What is required: Using the entries that follow, count the lines containing the word "copies" and give that number by itself.

Top of The data

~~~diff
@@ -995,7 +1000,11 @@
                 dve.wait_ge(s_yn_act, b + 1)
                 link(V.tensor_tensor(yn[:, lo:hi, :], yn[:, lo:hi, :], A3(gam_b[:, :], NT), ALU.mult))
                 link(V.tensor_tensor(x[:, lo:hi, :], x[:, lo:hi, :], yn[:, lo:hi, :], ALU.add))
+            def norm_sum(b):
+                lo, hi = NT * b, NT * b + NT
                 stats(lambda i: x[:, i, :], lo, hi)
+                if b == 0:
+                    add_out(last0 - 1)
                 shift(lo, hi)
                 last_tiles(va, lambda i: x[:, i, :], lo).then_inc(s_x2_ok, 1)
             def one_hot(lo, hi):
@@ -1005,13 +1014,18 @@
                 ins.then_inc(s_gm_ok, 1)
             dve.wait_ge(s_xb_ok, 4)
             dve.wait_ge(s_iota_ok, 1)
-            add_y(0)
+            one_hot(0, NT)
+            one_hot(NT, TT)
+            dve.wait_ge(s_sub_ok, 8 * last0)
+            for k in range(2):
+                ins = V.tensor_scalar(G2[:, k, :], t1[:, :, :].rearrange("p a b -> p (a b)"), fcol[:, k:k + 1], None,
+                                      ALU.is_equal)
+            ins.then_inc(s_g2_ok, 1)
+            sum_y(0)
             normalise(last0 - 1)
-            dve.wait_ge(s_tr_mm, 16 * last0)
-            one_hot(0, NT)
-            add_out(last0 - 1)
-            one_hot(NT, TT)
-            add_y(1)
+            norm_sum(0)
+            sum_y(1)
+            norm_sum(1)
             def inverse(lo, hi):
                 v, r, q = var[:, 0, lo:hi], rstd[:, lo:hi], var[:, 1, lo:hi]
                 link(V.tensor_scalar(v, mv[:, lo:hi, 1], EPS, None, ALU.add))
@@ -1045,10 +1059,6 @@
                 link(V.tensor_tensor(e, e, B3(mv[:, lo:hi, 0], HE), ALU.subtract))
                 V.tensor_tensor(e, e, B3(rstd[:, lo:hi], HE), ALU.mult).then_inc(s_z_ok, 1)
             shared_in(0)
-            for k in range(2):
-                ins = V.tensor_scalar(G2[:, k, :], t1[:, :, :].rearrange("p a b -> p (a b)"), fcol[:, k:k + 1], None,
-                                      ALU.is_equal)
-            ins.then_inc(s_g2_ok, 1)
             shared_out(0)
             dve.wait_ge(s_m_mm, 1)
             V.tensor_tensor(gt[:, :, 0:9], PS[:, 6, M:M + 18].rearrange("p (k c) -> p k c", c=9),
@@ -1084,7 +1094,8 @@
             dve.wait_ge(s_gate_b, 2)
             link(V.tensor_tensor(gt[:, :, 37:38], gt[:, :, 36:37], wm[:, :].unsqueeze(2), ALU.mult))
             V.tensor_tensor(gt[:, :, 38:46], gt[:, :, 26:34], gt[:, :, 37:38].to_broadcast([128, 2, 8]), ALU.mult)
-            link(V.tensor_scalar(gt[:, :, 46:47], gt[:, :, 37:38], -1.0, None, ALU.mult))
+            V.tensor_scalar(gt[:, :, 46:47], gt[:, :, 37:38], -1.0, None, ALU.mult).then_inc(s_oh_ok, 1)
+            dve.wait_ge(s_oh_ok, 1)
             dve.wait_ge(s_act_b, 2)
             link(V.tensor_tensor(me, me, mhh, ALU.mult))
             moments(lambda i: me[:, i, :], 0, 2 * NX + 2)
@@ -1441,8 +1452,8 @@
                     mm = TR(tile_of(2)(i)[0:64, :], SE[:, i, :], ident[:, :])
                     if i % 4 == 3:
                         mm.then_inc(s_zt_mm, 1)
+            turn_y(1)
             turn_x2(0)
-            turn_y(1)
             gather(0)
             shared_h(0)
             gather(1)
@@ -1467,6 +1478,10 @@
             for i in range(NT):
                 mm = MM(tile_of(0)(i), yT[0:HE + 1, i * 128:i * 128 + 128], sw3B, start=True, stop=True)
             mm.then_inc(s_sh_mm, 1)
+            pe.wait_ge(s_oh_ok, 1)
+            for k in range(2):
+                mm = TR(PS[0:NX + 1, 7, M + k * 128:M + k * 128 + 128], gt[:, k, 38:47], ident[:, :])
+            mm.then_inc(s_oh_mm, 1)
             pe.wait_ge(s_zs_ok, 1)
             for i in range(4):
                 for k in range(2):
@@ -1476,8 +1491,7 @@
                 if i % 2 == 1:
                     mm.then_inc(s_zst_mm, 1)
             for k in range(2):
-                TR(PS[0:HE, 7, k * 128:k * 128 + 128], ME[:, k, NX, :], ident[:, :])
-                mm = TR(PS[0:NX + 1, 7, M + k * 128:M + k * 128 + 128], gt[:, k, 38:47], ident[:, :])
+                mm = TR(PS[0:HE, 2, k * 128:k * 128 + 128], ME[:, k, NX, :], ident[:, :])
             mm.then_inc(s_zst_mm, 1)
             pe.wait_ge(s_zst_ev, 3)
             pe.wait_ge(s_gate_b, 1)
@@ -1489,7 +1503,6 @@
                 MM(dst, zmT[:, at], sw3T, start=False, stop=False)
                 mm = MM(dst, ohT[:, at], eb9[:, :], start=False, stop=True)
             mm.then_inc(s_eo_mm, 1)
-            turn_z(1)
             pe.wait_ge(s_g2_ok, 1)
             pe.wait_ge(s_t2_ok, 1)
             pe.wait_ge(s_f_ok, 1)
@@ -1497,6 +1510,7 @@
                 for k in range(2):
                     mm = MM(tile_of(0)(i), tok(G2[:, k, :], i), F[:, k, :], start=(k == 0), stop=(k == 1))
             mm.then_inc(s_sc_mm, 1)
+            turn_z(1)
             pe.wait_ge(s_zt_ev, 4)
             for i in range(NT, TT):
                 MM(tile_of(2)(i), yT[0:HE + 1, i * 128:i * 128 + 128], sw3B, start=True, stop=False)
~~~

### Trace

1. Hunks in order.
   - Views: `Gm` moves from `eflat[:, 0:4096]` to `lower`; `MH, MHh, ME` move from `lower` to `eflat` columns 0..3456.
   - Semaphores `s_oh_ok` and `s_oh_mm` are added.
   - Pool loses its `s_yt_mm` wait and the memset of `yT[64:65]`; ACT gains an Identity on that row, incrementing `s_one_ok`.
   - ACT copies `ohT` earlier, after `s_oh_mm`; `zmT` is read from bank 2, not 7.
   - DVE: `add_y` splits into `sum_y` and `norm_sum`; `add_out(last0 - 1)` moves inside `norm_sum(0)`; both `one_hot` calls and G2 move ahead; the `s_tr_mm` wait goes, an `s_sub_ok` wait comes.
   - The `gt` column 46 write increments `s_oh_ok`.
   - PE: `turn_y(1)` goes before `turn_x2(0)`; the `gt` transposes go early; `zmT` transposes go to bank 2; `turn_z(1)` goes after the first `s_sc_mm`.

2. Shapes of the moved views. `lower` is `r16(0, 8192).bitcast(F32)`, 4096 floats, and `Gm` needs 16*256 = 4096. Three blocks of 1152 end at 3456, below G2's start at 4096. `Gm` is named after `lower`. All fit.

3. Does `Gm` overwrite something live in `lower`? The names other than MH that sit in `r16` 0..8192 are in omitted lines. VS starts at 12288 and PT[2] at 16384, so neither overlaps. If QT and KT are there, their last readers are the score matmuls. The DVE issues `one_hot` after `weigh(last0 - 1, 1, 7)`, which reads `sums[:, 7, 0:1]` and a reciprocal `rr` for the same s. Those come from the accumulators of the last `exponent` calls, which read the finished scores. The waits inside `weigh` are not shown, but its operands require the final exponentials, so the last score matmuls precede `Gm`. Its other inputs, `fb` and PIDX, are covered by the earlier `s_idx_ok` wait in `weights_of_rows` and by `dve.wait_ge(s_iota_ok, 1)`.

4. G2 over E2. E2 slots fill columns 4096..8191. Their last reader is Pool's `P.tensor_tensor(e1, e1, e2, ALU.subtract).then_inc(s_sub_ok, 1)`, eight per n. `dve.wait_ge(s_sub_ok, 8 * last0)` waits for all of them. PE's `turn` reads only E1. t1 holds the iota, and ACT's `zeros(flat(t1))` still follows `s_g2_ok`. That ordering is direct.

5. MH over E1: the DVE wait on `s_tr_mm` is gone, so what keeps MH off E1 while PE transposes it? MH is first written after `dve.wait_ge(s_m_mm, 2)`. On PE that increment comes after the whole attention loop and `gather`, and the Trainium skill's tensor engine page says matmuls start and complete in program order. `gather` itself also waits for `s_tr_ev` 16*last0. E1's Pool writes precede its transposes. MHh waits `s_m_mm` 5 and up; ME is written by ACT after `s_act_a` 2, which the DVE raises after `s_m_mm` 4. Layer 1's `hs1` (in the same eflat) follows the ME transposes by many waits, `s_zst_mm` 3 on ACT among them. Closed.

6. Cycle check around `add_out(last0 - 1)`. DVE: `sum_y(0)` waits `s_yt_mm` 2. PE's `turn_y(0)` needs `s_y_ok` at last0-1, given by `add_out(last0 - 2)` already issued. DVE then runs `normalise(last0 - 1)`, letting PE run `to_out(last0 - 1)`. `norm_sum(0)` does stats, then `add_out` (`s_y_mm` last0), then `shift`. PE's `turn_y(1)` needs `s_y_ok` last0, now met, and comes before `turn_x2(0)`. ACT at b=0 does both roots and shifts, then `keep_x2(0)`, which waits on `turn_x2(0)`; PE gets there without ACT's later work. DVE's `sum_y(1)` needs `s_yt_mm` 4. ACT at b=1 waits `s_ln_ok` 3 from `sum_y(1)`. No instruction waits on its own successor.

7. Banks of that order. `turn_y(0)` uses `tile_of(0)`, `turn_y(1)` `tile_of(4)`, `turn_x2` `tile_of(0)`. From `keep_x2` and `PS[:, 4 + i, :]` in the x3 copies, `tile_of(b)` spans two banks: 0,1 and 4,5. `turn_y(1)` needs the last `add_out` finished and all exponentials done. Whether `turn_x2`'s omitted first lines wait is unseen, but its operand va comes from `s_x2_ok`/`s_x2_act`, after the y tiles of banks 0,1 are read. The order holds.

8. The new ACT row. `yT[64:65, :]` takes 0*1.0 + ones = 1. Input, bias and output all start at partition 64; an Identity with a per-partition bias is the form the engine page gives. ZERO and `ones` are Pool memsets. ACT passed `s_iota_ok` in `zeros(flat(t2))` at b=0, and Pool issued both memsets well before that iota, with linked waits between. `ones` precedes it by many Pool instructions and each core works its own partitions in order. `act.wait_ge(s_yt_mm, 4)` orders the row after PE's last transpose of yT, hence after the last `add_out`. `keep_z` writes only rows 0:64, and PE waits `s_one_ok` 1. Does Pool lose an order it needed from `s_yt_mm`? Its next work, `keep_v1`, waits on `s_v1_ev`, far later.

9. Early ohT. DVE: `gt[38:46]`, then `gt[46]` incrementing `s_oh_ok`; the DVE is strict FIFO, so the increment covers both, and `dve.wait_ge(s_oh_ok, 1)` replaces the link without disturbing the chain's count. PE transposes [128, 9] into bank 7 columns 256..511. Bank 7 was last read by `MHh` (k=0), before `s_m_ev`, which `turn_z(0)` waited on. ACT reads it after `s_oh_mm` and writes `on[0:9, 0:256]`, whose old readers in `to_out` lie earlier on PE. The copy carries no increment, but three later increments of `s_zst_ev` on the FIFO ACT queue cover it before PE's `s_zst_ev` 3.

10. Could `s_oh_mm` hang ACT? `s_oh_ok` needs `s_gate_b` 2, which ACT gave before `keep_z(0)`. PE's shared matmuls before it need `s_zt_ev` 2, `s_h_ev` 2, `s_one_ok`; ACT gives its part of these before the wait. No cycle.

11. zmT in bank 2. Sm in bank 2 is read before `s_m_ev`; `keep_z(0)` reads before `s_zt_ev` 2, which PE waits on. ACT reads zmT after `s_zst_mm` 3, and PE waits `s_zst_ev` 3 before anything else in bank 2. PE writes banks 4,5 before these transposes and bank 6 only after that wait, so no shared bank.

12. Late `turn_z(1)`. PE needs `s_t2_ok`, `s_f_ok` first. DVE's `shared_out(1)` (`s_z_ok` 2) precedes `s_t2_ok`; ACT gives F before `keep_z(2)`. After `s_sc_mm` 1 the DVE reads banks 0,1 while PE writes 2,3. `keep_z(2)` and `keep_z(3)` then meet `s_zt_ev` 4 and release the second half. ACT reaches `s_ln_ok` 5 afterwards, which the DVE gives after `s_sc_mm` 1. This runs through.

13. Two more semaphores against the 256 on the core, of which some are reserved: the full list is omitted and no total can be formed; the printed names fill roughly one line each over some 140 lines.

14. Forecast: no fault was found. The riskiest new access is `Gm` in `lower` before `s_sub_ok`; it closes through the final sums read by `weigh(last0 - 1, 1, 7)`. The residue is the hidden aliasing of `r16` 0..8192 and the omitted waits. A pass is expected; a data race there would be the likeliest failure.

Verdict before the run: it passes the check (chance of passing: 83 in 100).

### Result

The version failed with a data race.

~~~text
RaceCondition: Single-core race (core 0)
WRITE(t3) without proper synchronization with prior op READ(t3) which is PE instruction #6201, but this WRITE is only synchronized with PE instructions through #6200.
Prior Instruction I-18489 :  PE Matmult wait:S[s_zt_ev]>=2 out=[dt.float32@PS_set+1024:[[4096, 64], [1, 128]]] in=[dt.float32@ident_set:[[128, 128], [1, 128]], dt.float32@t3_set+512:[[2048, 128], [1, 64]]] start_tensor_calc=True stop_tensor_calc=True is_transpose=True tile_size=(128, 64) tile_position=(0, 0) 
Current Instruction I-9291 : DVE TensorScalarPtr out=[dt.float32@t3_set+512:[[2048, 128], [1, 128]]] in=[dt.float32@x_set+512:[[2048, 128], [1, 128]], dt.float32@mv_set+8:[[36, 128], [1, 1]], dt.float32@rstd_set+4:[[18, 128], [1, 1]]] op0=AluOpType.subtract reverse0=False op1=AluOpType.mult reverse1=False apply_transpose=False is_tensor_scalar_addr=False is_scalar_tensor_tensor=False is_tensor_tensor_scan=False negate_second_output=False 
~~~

Bottom of The data

Task response: 2